Find the line in the entries below that contains "6. First z_turn". Repeat it exactly, and every line after it through the line that contains "ACT sums step 191 when".
---------- MATERIAL PROVIDED ----------
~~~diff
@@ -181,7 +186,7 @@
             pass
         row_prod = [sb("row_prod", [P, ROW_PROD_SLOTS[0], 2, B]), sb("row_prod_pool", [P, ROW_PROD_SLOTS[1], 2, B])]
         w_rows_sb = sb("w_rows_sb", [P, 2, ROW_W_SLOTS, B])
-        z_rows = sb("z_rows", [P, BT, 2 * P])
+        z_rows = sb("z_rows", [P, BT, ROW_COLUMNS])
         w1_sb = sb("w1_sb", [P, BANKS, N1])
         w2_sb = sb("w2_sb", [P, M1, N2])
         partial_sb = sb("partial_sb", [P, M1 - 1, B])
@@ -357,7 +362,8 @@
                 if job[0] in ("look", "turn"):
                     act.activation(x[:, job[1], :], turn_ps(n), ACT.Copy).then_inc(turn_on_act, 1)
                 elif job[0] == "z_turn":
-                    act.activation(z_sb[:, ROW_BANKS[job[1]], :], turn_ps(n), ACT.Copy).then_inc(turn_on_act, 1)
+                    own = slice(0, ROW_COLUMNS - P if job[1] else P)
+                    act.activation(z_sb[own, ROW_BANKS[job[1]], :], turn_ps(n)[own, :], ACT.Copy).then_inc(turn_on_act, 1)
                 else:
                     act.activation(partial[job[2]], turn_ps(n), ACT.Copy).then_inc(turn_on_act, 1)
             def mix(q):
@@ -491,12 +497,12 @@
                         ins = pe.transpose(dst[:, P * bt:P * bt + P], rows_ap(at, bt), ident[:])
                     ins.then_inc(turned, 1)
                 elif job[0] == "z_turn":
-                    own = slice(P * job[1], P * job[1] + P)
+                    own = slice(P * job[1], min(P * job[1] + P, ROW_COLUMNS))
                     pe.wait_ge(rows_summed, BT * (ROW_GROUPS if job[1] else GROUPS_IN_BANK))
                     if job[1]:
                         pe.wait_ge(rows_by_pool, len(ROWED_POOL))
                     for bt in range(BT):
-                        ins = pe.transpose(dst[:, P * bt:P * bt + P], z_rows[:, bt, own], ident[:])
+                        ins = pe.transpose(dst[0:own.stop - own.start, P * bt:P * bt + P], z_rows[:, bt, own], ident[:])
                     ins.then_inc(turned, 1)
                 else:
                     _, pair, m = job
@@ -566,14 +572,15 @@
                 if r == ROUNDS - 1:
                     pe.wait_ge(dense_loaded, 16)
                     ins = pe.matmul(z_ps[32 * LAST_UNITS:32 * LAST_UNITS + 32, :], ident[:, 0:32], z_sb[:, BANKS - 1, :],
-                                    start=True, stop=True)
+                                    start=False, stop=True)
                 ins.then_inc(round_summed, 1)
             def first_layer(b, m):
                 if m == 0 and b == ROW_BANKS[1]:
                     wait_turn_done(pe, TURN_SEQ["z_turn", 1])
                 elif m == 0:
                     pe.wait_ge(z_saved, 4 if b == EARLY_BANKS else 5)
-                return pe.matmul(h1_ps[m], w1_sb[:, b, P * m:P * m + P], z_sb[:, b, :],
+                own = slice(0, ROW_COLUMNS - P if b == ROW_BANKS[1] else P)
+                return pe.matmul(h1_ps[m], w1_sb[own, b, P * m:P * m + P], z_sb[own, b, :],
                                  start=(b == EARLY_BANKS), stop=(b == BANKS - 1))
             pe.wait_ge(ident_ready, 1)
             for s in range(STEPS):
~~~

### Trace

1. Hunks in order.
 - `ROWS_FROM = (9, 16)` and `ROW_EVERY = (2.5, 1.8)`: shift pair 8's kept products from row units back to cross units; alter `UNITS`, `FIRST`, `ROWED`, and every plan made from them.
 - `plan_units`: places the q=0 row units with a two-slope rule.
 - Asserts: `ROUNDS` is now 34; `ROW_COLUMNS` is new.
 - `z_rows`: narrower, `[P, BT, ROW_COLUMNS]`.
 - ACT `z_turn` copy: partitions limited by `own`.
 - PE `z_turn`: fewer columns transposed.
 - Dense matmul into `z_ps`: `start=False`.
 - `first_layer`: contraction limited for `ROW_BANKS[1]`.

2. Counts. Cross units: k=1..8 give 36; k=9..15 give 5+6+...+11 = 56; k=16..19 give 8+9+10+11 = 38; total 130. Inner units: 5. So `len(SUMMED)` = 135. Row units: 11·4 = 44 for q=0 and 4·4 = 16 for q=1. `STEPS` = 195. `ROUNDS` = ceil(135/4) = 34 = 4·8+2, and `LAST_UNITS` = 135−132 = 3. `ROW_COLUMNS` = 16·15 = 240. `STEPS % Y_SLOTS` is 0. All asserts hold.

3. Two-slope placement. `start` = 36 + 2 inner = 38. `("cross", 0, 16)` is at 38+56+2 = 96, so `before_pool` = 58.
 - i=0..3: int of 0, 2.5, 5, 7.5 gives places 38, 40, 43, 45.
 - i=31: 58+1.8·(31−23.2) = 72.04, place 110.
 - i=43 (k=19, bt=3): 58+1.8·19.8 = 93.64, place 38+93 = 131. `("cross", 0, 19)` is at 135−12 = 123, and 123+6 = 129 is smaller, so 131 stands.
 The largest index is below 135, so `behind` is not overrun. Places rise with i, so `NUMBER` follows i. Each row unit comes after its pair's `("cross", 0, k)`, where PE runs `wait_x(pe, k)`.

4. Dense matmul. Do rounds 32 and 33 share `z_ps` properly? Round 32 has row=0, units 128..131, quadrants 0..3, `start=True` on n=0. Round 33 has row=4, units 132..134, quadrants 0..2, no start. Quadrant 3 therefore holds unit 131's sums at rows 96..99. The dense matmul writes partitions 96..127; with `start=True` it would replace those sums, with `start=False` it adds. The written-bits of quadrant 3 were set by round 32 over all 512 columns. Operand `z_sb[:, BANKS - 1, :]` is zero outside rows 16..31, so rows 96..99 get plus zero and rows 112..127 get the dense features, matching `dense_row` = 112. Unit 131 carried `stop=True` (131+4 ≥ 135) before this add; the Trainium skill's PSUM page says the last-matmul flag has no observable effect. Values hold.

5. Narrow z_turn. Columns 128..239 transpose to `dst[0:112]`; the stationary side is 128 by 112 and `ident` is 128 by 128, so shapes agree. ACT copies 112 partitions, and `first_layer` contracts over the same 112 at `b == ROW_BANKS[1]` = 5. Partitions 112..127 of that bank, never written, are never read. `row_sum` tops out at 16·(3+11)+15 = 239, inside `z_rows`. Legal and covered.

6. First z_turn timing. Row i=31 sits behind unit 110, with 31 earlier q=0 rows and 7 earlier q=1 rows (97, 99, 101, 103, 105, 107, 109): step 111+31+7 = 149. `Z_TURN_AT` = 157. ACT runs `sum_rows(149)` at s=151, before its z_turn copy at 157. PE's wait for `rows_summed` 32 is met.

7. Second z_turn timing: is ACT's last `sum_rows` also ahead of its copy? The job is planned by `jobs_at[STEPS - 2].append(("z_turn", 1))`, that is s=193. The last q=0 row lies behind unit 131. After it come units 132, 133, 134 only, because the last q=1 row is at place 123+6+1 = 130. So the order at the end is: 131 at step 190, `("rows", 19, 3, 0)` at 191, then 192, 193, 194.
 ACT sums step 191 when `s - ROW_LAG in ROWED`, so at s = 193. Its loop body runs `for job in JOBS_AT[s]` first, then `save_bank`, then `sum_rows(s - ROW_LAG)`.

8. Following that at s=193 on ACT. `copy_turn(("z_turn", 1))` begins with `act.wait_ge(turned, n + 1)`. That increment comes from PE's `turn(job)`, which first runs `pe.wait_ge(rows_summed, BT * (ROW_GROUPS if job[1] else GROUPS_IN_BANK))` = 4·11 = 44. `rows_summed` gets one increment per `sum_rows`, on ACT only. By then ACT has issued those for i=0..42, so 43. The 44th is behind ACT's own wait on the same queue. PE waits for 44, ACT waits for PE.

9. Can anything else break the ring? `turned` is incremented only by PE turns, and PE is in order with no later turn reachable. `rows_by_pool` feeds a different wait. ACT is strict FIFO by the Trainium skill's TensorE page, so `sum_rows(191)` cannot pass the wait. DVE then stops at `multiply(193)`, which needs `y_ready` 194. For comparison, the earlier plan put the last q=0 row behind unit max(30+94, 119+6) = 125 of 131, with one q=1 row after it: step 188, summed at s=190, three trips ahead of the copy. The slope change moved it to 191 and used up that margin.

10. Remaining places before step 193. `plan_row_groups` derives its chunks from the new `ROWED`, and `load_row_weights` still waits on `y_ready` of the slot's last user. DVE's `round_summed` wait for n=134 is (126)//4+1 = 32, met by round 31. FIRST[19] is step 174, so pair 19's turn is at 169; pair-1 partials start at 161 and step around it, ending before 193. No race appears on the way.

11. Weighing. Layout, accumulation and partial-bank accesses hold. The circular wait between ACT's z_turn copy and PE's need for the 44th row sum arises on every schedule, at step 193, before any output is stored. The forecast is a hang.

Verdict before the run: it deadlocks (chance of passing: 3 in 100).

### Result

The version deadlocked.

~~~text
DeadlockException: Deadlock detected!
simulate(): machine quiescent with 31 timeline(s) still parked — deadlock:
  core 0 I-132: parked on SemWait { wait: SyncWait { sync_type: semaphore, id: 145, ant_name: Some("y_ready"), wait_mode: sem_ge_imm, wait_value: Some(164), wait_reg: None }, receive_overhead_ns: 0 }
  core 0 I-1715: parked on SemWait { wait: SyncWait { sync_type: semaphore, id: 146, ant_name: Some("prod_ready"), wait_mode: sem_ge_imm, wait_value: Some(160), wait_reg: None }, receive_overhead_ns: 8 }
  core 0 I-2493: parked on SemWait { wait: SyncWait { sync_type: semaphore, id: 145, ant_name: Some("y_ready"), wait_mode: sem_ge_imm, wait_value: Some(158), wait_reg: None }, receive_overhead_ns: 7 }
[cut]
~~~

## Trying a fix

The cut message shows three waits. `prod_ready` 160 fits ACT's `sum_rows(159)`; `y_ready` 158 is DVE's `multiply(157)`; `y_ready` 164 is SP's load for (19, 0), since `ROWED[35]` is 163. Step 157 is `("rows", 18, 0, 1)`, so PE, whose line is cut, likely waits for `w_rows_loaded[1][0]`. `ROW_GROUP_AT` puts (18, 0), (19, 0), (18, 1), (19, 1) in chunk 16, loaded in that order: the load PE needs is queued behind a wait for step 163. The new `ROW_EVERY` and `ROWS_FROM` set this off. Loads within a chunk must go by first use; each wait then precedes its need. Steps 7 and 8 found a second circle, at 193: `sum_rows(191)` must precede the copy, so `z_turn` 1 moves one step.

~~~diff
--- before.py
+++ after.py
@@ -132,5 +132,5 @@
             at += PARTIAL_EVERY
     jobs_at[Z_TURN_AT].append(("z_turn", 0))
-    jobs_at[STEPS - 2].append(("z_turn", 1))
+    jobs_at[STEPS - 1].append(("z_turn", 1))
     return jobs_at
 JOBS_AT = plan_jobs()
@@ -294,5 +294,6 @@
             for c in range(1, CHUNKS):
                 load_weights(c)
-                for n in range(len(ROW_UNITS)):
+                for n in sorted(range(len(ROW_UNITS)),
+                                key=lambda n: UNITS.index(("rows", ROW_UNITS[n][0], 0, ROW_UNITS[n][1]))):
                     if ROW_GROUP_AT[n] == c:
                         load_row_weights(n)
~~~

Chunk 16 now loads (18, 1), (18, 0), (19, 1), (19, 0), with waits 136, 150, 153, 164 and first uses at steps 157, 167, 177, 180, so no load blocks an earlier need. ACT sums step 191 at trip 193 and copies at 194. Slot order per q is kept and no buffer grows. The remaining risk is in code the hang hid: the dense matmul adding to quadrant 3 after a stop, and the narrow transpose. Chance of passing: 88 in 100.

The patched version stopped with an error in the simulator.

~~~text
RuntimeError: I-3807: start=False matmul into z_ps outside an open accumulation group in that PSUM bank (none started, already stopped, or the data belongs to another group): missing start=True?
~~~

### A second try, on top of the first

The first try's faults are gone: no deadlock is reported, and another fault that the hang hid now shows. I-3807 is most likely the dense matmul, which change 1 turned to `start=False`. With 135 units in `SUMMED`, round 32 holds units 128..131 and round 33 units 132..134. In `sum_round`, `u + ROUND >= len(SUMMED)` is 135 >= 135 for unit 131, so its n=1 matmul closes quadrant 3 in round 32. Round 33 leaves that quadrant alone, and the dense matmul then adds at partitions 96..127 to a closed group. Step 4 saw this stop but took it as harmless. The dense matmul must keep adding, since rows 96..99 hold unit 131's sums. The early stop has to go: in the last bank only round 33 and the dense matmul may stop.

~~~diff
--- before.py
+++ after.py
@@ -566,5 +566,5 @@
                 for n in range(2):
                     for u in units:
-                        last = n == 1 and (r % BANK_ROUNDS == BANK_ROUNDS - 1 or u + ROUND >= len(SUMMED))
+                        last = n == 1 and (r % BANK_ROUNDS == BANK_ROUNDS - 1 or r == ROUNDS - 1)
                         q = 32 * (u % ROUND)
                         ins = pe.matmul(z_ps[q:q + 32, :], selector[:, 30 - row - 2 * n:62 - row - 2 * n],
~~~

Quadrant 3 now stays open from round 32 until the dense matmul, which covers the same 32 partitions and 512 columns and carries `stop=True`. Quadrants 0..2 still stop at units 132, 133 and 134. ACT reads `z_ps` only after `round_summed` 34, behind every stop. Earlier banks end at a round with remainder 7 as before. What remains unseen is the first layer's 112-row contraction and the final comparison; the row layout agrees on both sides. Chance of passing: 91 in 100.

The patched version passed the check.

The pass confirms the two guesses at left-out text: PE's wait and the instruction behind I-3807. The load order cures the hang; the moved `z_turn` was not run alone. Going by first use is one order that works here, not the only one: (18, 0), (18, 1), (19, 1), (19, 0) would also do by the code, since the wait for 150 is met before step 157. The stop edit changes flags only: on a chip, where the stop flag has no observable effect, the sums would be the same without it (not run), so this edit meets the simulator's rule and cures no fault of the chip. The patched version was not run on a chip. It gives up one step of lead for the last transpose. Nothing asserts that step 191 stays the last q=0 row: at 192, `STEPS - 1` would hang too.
----------
ANSWER:
6. First z_turn timing. Row i=31 sits behind unit 110, with 31 earlier q=0 rows and 7 earlier q=1 rows (97, 99, 101, 103, 105, 107, 109): step 111+31+7 = 149. `Z_TURN_AT` = 157. ACT runs `sum_rows(149)` at s=151, before its z_turn copy at 157. PE's wait for `rows_summed` 32 is met.

7. Second z_turn timing: is ACT's last `sum_rows` also ahead of its copy? The job is planned by `jobs_at[STEPS - 2].append(("z_turn", 1))`, that is s=193. The last q=0 row lies behind unit 131. After it come units 132, 133, 134 only, because the last q=1 row is at place 123+6+1 = 130. So the order at the end is: 131 at step 190, `("rows", 19, 3, 0)` at 191, then 192, 193, 194.
 ACT sums step 191 when `s - ROW_LAG in ROWED`, so at s = 193. Its loop body runs `for job in JOBS_AT[s]` first, then `save_bank`, then `sum_rows(s - ROW_LAG)`.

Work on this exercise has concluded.